JPH03144422A - Panel for liquid crystal display - Google Patents

Abstract

PURPOSE:To realize a liquid crystal panel with a large aperture by using a black dielectric material as the passivation film of an active matrix substrate comprised of a thin film transistor and a transference conductive film, and selectively applying etching on a black dielectric film. CONSTITUTION:A gate wiring 11 of Cr and a pixel electrode 12 of ITO are formed on a first insulating substrate 10, and after that, a source wiring 16 is formed so as to be superimposed on part of a semiconductor layer, and a drain electrode 17 so as to superimposed on part of the semiconductor layer and a contact hole with Al. An SiO that is a black inorganic dielectric material is formed on a TFT substrate formed by sputtering. After that, a part except for the one set as a black matrix 18 by applying etching on the SiO is eliminated. Therefore, deviation for the wiring of a black stripe can be reduced, which increases the aperture.
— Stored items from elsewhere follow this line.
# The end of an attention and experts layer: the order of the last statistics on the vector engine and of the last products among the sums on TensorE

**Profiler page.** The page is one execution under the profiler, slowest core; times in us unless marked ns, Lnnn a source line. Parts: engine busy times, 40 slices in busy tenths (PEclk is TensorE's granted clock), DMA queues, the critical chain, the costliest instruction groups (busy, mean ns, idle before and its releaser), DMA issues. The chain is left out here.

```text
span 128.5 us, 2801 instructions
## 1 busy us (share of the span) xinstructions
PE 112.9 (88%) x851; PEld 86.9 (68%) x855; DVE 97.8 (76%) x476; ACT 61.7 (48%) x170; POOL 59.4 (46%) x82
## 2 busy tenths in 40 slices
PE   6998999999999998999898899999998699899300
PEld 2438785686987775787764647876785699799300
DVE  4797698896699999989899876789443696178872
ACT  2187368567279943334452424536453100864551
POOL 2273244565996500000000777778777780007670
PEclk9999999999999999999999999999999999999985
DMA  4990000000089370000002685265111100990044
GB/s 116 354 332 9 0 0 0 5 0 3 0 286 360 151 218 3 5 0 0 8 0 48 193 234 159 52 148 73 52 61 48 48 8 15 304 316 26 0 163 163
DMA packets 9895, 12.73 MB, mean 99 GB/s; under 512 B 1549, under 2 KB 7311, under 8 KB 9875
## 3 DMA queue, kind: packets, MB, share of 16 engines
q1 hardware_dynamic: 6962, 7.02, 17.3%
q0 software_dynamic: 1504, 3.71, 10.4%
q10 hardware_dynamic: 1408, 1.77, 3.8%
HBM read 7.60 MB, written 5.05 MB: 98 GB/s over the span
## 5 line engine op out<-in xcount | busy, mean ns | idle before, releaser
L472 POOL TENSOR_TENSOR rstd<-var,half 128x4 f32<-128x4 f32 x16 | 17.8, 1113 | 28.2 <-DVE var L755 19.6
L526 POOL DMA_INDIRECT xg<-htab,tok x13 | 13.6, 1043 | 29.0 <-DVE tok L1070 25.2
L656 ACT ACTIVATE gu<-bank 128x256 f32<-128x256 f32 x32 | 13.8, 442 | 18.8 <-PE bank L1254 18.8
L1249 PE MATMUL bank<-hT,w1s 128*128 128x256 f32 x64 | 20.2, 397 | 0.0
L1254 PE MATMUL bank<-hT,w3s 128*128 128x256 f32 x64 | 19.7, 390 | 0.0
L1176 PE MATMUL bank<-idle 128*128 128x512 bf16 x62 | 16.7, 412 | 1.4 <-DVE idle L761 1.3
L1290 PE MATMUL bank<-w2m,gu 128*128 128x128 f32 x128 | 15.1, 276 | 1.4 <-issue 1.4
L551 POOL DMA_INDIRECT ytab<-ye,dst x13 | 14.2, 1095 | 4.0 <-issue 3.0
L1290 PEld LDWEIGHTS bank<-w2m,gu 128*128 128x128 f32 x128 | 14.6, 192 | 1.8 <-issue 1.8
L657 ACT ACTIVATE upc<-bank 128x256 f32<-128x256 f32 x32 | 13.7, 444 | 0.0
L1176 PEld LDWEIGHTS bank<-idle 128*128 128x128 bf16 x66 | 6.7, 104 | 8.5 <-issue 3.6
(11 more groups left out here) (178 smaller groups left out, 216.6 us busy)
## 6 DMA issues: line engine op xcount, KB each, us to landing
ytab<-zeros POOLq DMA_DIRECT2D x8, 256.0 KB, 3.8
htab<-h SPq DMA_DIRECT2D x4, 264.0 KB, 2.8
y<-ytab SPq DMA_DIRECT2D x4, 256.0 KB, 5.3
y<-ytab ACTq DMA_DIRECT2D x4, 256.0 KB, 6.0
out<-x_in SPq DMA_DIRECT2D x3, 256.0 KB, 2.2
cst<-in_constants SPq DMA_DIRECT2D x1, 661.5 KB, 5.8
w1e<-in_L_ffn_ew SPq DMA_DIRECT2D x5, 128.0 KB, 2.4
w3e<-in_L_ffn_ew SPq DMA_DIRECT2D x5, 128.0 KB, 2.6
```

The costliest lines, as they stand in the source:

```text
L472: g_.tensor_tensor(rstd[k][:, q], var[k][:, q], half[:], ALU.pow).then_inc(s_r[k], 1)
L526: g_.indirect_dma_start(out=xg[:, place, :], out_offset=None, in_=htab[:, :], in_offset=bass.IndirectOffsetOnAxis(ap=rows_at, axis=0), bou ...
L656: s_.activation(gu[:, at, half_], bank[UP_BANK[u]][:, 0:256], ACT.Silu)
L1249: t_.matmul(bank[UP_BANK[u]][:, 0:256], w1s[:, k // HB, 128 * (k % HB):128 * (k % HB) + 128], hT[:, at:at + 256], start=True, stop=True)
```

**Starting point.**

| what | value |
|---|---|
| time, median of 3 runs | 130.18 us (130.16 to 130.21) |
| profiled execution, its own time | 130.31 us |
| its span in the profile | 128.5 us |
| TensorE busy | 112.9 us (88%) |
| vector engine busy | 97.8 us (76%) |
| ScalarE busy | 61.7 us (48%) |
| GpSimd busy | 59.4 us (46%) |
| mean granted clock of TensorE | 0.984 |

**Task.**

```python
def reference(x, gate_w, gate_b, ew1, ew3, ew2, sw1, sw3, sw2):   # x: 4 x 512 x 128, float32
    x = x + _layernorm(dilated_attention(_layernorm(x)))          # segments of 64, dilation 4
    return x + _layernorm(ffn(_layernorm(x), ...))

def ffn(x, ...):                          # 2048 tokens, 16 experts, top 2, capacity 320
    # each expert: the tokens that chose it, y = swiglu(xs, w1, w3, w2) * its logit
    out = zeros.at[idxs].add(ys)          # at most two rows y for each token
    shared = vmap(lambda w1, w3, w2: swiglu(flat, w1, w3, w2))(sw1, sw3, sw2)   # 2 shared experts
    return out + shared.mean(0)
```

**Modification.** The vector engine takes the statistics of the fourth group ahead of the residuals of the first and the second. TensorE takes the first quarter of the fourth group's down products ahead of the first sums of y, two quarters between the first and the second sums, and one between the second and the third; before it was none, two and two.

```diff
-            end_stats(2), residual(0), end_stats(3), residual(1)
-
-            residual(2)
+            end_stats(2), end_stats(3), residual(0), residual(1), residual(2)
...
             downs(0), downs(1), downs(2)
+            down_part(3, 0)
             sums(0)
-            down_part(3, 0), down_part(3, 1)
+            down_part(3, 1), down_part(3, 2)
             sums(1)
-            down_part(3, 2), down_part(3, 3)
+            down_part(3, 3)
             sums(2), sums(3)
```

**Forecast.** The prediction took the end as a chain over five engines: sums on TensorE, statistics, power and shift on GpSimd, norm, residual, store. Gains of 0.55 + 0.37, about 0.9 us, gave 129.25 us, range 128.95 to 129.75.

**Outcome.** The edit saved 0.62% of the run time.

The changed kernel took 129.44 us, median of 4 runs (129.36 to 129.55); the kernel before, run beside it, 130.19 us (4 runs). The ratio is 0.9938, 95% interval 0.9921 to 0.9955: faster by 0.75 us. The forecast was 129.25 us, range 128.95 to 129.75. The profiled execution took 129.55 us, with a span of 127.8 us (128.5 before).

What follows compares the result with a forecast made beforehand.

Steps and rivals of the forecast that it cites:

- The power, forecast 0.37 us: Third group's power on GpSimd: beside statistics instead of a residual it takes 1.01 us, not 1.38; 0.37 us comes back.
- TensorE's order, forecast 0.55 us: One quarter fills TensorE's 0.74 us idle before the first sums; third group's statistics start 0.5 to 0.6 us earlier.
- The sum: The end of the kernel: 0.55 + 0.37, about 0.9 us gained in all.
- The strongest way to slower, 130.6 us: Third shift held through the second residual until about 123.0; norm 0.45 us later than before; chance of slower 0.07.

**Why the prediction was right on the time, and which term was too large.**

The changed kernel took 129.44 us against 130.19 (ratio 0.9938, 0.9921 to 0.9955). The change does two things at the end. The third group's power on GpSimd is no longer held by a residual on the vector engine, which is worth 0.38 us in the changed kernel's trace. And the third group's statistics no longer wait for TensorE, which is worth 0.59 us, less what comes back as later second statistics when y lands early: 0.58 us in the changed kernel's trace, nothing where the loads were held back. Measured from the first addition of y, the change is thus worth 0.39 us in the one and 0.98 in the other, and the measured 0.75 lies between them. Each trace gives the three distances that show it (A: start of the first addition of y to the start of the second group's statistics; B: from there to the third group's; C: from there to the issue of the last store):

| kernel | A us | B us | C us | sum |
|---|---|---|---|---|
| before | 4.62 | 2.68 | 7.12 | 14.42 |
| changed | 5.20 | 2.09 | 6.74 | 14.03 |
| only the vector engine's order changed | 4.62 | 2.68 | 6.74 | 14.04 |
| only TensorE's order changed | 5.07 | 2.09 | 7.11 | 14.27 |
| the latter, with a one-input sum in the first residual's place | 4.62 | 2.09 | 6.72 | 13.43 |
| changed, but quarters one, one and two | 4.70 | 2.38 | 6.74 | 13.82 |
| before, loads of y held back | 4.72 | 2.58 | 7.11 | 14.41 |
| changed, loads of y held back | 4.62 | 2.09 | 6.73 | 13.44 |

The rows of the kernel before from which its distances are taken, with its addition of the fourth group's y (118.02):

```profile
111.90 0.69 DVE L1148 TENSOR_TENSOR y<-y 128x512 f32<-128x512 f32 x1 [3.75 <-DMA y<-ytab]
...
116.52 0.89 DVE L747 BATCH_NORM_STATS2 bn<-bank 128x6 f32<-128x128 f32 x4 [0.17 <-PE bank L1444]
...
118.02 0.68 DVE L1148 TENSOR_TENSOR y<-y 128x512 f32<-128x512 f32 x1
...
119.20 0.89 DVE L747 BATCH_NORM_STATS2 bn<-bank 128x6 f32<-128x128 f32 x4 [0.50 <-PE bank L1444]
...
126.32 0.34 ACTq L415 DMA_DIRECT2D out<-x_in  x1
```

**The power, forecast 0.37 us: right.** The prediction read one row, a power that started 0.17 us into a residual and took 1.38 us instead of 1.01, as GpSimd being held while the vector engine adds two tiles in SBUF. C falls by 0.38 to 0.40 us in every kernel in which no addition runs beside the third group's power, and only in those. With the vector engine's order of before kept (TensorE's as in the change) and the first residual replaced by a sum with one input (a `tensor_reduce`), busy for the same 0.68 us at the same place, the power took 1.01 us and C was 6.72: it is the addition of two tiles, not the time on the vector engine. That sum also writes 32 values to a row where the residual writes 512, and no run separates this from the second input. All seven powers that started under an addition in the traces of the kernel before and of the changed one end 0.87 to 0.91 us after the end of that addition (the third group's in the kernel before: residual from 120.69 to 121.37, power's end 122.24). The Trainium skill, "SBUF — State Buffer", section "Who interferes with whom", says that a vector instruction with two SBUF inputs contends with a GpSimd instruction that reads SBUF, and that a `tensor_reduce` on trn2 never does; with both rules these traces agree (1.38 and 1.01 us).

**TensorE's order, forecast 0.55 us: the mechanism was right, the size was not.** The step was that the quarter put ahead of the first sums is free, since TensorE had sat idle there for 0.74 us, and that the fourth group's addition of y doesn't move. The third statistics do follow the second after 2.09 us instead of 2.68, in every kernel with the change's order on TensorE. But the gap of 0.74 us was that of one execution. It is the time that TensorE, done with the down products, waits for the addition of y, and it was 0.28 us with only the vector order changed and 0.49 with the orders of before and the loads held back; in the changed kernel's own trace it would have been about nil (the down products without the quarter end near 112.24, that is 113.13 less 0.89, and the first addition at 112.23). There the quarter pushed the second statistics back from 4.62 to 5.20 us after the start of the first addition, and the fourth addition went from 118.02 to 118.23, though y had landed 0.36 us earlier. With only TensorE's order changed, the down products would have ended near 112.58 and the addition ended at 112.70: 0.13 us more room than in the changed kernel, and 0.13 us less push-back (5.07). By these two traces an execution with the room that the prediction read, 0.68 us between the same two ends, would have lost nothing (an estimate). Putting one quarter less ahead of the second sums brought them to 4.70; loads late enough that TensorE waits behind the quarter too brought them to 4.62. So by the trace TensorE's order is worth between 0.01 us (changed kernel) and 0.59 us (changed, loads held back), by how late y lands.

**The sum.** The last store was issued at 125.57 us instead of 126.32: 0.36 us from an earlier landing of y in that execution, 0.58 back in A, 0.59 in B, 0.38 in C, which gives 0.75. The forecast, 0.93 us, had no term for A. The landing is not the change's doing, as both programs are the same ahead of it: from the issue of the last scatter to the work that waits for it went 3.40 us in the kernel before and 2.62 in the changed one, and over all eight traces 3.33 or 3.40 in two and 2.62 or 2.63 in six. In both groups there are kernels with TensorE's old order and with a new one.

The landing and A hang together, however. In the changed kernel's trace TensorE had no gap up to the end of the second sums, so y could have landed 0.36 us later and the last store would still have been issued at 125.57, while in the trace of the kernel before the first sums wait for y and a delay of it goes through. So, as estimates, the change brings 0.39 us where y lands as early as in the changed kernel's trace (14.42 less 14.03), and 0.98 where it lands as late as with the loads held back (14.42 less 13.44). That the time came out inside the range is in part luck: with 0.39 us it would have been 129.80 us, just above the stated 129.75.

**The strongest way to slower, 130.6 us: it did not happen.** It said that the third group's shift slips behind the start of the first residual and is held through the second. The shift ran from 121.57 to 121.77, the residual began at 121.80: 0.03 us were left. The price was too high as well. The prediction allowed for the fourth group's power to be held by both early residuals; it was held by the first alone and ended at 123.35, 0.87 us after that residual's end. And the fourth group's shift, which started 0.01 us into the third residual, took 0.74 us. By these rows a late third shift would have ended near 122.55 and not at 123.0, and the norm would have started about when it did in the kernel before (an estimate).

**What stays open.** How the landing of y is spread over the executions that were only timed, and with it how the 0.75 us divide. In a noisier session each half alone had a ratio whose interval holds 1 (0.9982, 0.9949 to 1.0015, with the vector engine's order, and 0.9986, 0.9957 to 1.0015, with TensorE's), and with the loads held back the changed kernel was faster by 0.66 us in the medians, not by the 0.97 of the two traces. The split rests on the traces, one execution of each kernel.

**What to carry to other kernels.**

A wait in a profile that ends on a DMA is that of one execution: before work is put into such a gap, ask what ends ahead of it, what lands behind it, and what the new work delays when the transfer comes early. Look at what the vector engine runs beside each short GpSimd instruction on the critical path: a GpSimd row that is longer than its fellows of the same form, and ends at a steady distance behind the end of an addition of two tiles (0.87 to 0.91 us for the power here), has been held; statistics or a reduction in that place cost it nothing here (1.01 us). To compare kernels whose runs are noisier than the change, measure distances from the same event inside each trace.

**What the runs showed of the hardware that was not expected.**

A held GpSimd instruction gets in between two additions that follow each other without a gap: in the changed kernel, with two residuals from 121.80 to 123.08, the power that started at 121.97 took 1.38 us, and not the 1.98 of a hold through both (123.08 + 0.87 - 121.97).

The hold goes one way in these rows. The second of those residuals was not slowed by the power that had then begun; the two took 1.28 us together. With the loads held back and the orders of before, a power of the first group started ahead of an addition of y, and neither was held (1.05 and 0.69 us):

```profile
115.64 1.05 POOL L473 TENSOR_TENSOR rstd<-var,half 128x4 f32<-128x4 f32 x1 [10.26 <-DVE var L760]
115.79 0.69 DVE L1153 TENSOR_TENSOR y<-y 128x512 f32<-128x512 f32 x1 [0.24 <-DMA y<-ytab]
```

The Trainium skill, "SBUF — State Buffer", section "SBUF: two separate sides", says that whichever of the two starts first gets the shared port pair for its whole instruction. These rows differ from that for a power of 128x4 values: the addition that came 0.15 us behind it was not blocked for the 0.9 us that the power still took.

Thereby, it is possible to obtain the liquid crystal panel with a large aperture effectively.

Description

DETAILED DESCRIPTION OF THE INVENTION Field of the Invention The present invention relates to a liquid crystal display panel having an active matrix substrate using thin film transistors, and more particularly to an active matrix substrate used in a transmissive liquid crystal display.

Twisted nematic (hereinafter abbreviated as TN) will be explained as a liquid crystal mode used in conventional liquid crystal display systems.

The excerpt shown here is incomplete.